=== TASK PROMPT ===
Go through the entries and copy each one exactly. Leave none out.

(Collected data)
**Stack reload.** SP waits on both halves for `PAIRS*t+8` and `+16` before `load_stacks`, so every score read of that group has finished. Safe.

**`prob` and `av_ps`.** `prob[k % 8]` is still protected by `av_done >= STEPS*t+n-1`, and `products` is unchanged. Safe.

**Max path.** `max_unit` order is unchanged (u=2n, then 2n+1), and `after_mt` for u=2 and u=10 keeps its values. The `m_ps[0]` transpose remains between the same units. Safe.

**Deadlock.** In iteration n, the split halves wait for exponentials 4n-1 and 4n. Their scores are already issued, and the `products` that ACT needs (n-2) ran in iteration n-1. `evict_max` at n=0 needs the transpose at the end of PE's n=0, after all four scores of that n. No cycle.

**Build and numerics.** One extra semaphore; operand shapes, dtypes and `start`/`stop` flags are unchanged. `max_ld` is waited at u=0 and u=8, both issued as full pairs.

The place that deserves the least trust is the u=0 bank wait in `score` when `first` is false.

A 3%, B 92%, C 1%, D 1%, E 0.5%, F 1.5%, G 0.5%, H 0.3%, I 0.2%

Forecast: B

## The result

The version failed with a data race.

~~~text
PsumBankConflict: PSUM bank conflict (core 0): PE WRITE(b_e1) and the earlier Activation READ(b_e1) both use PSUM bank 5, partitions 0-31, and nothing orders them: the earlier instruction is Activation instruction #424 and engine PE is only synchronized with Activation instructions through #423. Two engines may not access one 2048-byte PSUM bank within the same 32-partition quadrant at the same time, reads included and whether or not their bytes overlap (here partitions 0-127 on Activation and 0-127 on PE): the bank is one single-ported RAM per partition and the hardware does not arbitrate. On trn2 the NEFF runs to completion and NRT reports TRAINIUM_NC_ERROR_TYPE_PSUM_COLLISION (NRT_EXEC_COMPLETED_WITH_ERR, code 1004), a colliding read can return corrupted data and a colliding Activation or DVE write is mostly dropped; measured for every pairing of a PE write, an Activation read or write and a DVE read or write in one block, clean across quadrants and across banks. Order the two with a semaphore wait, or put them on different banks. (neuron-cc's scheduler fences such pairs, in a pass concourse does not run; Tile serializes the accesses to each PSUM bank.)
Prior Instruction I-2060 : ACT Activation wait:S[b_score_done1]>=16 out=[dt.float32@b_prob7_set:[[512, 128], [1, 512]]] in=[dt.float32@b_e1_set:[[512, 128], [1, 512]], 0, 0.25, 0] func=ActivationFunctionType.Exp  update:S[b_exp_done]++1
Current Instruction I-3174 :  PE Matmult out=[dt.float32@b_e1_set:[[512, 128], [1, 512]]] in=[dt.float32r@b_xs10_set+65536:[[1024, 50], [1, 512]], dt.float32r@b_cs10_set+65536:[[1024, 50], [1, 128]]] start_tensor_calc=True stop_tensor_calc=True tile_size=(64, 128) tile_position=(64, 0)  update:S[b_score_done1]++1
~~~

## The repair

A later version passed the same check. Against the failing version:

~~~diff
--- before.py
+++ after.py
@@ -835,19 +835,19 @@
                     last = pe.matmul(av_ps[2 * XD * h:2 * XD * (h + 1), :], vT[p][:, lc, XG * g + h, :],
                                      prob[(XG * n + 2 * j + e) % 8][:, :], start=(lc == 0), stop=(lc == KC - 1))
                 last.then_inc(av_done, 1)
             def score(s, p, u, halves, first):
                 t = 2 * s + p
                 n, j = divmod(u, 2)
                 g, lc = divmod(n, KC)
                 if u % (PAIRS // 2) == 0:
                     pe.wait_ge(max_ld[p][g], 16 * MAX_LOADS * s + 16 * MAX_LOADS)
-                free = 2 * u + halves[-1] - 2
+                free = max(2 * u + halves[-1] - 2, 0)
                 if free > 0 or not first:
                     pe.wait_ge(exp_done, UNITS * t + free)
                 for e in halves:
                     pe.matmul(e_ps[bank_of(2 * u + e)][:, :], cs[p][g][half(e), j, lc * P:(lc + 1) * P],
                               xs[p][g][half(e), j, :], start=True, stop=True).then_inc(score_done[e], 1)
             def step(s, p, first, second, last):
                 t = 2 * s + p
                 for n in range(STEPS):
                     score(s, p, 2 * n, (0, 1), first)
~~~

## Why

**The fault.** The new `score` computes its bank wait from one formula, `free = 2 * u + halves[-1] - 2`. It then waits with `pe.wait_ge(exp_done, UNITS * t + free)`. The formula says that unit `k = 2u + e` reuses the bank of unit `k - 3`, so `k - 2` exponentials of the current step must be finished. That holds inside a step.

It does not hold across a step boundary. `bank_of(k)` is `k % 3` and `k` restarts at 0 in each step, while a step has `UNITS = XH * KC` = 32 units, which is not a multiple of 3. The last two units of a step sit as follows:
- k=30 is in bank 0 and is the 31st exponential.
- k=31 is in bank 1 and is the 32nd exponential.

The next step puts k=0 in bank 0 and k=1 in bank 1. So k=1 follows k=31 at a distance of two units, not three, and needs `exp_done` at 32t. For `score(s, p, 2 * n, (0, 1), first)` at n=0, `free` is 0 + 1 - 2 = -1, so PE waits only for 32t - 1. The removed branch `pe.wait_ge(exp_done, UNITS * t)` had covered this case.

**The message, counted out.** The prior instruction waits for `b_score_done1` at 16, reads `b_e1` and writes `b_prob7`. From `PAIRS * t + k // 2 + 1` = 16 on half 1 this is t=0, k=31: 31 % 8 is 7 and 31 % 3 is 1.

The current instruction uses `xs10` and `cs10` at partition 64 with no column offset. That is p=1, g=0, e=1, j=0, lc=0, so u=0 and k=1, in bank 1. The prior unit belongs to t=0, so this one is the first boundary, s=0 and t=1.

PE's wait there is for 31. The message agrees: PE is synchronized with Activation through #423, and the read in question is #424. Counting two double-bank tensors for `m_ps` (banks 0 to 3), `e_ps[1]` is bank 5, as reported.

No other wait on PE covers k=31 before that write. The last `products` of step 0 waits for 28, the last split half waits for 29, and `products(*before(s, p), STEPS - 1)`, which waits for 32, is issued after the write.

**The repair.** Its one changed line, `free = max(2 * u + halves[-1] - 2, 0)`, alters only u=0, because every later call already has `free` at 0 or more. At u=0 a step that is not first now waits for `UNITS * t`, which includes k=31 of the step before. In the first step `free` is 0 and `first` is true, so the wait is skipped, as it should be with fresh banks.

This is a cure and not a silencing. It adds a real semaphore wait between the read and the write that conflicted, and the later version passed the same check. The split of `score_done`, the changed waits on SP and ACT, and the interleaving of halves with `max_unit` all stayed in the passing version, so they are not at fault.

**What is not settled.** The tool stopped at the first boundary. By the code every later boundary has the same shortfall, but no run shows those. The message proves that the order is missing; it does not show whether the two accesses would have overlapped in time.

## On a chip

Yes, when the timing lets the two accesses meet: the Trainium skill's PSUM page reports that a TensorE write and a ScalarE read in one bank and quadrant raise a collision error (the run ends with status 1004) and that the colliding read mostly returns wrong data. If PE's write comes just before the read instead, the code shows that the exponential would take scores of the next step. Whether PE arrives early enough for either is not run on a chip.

=== RESPONSE AREA ===
**Stack reload.** SP waits on both halves for `PAIRS*t+8` and `+16` before `load_stacks`, so every score read of that group has finished. Safe.

**`prob` and `av_ps`.** `prob[k % 8]` is still protected by `av_done >= STEPS*t+n-1`, and `products` is unchanged. Safe.

**Max path.** `max_unit` order is unchanged (u=2n, then 2n+1), and `after_mt` for u=2 and u=10 keeps its values. The `m_ps[0]` transpose remains between the same units. Safe.

**Deadlock.** In iteration n, the split halves wait for exponentials 4n-1 and 4n. Their scores are already issued, and the `products` that ACT needs (n-2) ran in iteration n-1. `evict_max` at n=0 needs the transpose at the end of PE's n=0, after all four scores of that n. No cycle.

**Build and numerics.** One extra semaphore; operand shapes, dtypes and `start`/`stop` flags are unchanged. `max_ld` is waited at u=0 and u=8, both issued as full pairs.

The place that deserves the least trust is the u=0 bank wait in `score` when `first` is false.

A 3%, B 92%, C 1%, D 1%, E 0.5%, F 1.5%, G 0.5%, H 0.3%, I 0.2%

Forecast: B

## The result

The version failed with a data race.

~~~text
PsumBankConflict: PSUM bank conflict (core 0): PE WRITE(b_e1) and the earlier Activation READ(b_e1) both use PSUM bank 5, partitions 0-31, and nothing orders them: the earlier instruction is Activation instruction #424 and engine PE is only synchronized with Activation instructions through #423. Two engines may not access one 2048-byte PSUM bank within the same 32-partition quadrant at the same time, reads included and whether or not their bytes overlap (here partitions 0-127 on Activation and 0-127 on PE): the bank is one single-ported RAM per partition and the hardware does not arbitrate. On trn2 the NEFF runs to completion and NRT reports TRAINIUM_NC_ERROR_TYPE_PSUM_COLLISION (NRT_EXEC_COMPLETED_WITH_ERR, code 1004), a colliding read can return corrupted data and a colliding Activation or DVE write is mostly dropped; measured for every pairing of a PE write, an Activation read or write and a DVE read or write in one block, clean across quadrants and across banks. Order the two with a semaphore wait, or put them on different banks. (neuron-cc's scheduler fences such pairs, in a pass concourse does not run; Tile serializes the accesses to each PSUM bank.)
Prior Instruction I-2060 : ACT Activation wait:S[b_score_done1]>=16 out=[dt.float32@b_prob7_set:[[512, 128], [1, 512]]] in=[dt.float32@b_e1_set:[[512, 128], [1, 512]], 0, 0.25, 0] func=ActivationFunctionType.Exp  update:S[b_exp_done]++1
Current Instruction I-3174 :  PE Matmult out=[dt.float32@b_e1_set:[[512, 128], [1, 512]]] in=[dt.float32r@b_xs10_set+65536:[[1024, 50], [1, 512]], dt.float32r@b_cs10_set+65536:[[1024, 50], [1, 128]]] start_tensor_calc=True stop_tensor_calc=True tile_size=(64, 128) tile_position=(64, 0)  update:S[b_score_done1]++1
~~~

## The repair

A later version passed the same check. Against the failing version:

~~~diff
--- before.py
+++ after.py
@@ -835,19 +835,19 @@
                     last = pe.matmul(av_ps[2 * XD * h:2 * XD * (h + 1), :], vT[p][:, lc, XG * g + h, :],
                                      prob[(XG * n + 2 * j + e) % 8][:, :], start=(lc == 0), stop=(lc == KC - 1))
                 last.then_inc(av_done, 1)
             def score(s, p, u, halves, first):
                 t = 2 * s + p
                 n, j = divmod(u, 2)
                 g, lc = divmod(n, KC)
                 if u % (PAIRS // 2) == 0:
                     pe.wait_ge(max_ld[p][g], 16 * MAX_LOADS * s + 16 * MAX_LOADS)
-                free = 2 * u + halves[-1] - 2
+                free = max(2 * u + halves[-1] - 2, 0)
                 if free > 0 or not first:
                     pe.wait_ge(exp_done, UNITS * t + free)
                 for e in halves:
                     pe.matmul(e_ps[bank_of(2 * u + e)][:, :], cs[p][g][half(e), j, lc * P:(lc + 1) * P],
                               xs[p][g][half(e), j, :], start=True, stop=True).then_inc(score_done[e], 1)
             def step(s, p, first, second, last):
                 t = 2 * s + p
                 for n in range(STEPS):
                     score(s, p, 2 * n, (0, 1), first)
~~~

## Why

**The fault.** The new `score` computes its bank wait from one formula, `free = 2 * u + halves[-1] - 2`. It then waits with `pe.wait_ge(exp_done, UNITS * t + free)`. The formula says that unit `k = 2u + e` reuses the bank of unit `k - 3`, so `k - 2` exponentials of the current step must be finished. That holds inside a step.

It does not hold across a step boundary. `bank_of(k)` is `k % 3` and `k` restarts at 0 in each step, while a step has `UNITS = XH * KC` = 32 units, which is not a multiple of 3. The last two units of a step sit as follows:
- k=30 is in bank 0 and is the 31st exponential.
- k=31 is in bank 1 and is the 32nd exponential.

The next step puts k=0 in bank 0 and k=1 in bank 1. So k=1 follows k=31 at a distance of two units, not three, and needs `exp_done` at 32t. For `score(s, p, 2 * n, (0, 1), first)` at n=0, `free` is 0 + 1 - 2 = -1, so PE waits only for 32t - 1. The removed branch `pe.wait_ge(exp_done, UNITS * t)` had covered this case.

**The message, counted out.** The prior instruction waits for `b_score_done1` at 16, reads `b_e1` and writes `b_prob7`. From `PAIRS * t + k // 2 + 1` = 16 on half 1 this is t=0, k=31: 31 % 8 is 7 and 31 % 3 is 1.

The current instruction uses `xs10` and `cs10` at partition 64 with no column offset. That is p=1, g=0, e=1, j=0, lc=0, so u=0 and k=1, in bank 1. The prior unit belongs to t=0, so this one is the first boundary, s=0 and t=1.

PE's wait there is for 31. The message agrees: PE is synchronized with Activation through #423, and the read in question is #424. Counting two double-bank tensors for `m_ps` (banks 0 to 3), `e_ps[1]` is bank 5, as reported.

No other wait on PE covers k=31 before that write. The last `products` of step 0 waits for 28, the last split half waits for 29, and `products(*before(s, p), STEPS - 1)`, which waits for 32, is issued after the write.

**The repair.** Its one changed line, `free = max(2 * u + halves[-1] - 2, 0)`, alters only u=0, because every later call already has `free` at 0 or more. At u=0 a step that is not first now waits for `UNITS * t`, which includes k=31 of the step before. In the first step `free` is 0 and `first` is true, so the wait is skipped, as it should be with fresh banks.

This is a cure and not a silencing. It adds a real semaphore wait between the read and the write that conflicted, and the later version passed the same check. The split of `score_done`, the changed waits on SP and ACT, and the interleaving of halves with `max_unit` all stayed in the passing version, so they are not at fault.

**What is not settled.** The tool stopped at the first boundary. By the code every later boundary has the same shortfall, but no run shows those. The message proves that the order is missing; it does not show whether the two accesses would have overlapped in time.

## On a chip

Yes, when the timing lets the two accesses meet: the Trainium skill's PSUM page reports that a TensorE write and a ScalarE read in one bank and quadrant raise a collision error (the run ends with status 1004) and that the colliding read mostly returns wrong data. If PE's write comes just before the read instead, the code shows that the exponential would take scores of the next step. Whether PE arrives early enough for either is not run on a chip.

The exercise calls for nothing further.